Social Justice Millennials
Douglas Wilson
Blog&Mablog
As I have been working through the Essays of C.S. Lewis, I have noticed how dedicated to the argument he was. He believed in the reality of fixed and objective truth, and believed it was necessary to assume such a fixed reality in order to get anywhere at all. We have to assume that reality in order to live rightly within it, and we have to assume that reality in order to pretend that it is not there.
Having realized that this was essential, Lewis would then give himself to the rigorous pursuit of a clear understanding of the way the world actually is, so that he might then conform himself to it.
He was certainly a “romantic rationalist,” but this did not mean that he submitted his reason to his feelings, or his feeling to his reason. Rather he was seeking to conform both his feelings and his reason to an objective fixed reality outside him. Men with minds and men with chests were supposed to be the same men, and therefore obligated to live integrated lives in the world God made.
The ancient view that the passions need to be subordinated to reason is actually a category mistake. The passions actually need to be submitted to what God requires of the passions — as revealed in both nature and Scripture.
Our reason must be submitted to what God requires of our reason — as revealed in both nature and Scripture. My reason might help me identify what the world is actually like, and thus help me to know what my passions need to submit to, but it goes the other way as well. My passions might help me identify what I ought to love, and thus help me to know what my reason needs to study. Submitting passions in the abstract to reason in the abstract is like adding two oranges to three avocados and asking how many penguins that makes. Some unclear assumptions have been smuggled in somewhere.

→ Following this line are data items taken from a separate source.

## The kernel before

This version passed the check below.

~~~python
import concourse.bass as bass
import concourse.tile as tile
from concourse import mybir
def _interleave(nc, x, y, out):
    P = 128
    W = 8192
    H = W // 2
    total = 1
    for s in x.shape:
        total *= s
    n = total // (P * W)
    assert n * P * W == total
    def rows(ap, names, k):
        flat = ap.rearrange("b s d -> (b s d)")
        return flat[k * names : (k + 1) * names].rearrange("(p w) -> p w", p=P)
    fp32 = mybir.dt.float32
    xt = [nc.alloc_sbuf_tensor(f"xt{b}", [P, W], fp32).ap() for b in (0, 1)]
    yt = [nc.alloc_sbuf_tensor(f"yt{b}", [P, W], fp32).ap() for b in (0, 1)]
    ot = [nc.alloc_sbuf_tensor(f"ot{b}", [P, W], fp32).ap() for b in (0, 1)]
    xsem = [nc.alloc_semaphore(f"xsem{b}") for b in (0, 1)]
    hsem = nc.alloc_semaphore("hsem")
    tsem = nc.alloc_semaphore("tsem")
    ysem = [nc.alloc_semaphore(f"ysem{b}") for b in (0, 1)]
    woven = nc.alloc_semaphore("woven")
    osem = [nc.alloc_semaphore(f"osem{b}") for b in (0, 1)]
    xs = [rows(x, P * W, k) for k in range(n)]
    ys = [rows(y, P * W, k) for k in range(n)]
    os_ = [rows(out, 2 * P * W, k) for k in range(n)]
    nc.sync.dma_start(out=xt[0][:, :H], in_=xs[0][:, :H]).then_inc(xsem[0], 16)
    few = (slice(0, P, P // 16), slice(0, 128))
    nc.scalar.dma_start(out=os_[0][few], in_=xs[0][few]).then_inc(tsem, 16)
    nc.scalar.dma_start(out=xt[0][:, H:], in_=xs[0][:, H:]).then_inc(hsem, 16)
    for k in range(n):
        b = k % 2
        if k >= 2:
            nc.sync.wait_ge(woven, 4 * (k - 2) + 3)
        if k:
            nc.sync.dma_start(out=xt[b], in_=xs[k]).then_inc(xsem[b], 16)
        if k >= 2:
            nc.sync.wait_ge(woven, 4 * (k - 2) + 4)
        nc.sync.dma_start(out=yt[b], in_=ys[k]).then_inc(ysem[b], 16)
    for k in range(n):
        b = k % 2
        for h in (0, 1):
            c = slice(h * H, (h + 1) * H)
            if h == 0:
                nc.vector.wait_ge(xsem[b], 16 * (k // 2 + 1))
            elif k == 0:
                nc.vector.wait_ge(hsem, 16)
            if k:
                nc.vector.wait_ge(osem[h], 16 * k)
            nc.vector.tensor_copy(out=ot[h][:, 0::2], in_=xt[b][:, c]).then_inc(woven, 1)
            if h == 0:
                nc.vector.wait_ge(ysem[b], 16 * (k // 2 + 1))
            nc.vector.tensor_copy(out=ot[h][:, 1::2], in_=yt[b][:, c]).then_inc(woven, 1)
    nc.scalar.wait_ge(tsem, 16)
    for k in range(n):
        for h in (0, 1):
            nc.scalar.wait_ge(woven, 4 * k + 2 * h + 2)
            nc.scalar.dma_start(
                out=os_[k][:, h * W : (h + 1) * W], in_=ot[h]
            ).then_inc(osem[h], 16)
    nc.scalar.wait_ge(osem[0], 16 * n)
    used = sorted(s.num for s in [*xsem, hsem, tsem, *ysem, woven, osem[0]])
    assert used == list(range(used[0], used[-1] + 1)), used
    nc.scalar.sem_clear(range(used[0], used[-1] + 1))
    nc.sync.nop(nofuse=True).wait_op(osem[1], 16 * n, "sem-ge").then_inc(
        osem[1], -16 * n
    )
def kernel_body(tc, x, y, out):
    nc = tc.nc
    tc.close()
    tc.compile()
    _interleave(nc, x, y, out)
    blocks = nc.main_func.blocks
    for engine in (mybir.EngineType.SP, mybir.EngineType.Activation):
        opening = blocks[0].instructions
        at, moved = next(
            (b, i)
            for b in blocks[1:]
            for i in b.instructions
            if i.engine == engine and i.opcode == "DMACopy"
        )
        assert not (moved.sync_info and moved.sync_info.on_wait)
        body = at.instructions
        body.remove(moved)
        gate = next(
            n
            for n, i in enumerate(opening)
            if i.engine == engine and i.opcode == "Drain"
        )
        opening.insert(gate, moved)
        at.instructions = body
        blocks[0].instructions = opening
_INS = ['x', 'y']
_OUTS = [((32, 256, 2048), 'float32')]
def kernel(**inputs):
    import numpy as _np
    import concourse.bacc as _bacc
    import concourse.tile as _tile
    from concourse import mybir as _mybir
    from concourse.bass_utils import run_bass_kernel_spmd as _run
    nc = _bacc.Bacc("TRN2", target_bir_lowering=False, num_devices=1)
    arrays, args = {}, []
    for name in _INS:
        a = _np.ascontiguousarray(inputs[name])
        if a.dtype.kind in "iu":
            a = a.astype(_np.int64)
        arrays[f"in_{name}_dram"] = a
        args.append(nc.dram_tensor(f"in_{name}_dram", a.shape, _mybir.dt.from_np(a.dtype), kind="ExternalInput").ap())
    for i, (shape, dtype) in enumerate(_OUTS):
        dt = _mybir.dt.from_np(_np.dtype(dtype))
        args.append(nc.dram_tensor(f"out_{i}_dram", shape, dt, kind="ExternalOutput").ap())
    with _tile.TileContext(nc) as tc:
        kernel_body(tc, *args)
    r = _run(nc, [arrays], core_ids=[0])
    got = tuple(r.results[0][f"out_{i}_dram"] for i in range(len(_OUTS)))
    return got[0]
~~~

But as admirable as the example of Lewis is, I have also noticed that we live in a generation that does not operate in this sane way at all — not that this is a hard thing to notice. The subjectivism that Lewis despised is now everywhere, and it is rampant in the church. In some respects, the church leads the way in it. Pretending to be concerned with the permanent things, we change churches the way we change our favorite restaurants.
For example, as I observe Christians making choices of enormous theological significance, I find them frequently doing it for reasons other than what is real or true. People change churches because they are tired. They abandon theological convictions because they are now out of fashion, and can be safely relegated to the closet of the spare room. They change liturgies for the same reasons that people quit wearing bell bottoms, and will one day start wearing them again.
And here is another example. The whole “social justice warrior” fad was not the result of rigorous analysis or argument. It is a function of deciding that the social conservatism of the parents of millennials was . . . well, too parental. So what we have seen is drift, abandonment, laziness — as though economic reality cares if the head containing the economic fallacy has dreadlocks or not. When it came to the necessity of conservatism, the Pauline principle has been largely ignored. “Only let us hold true to what we have attained” (Phil. 3:16, ESVOpen in Logos Bible Software (if available)).
Feelings untethered can be capricious and contradictory. But if we have abandoned the task of anchoring how we feel to how the world actually is, it no longer matters how contradictory we are. And this explains a lot.
Let me finish with an example that puts a knife to the throat of everyone who has complained — with the appropriate amount of spiritual indignation of course — about the greed of the one percent. This example should provide us with an opportunity to follow what we say we believe. It should illustrate the authority that argument has in our lives. If you make more than 25K per year, you are in the global one percent. Now what?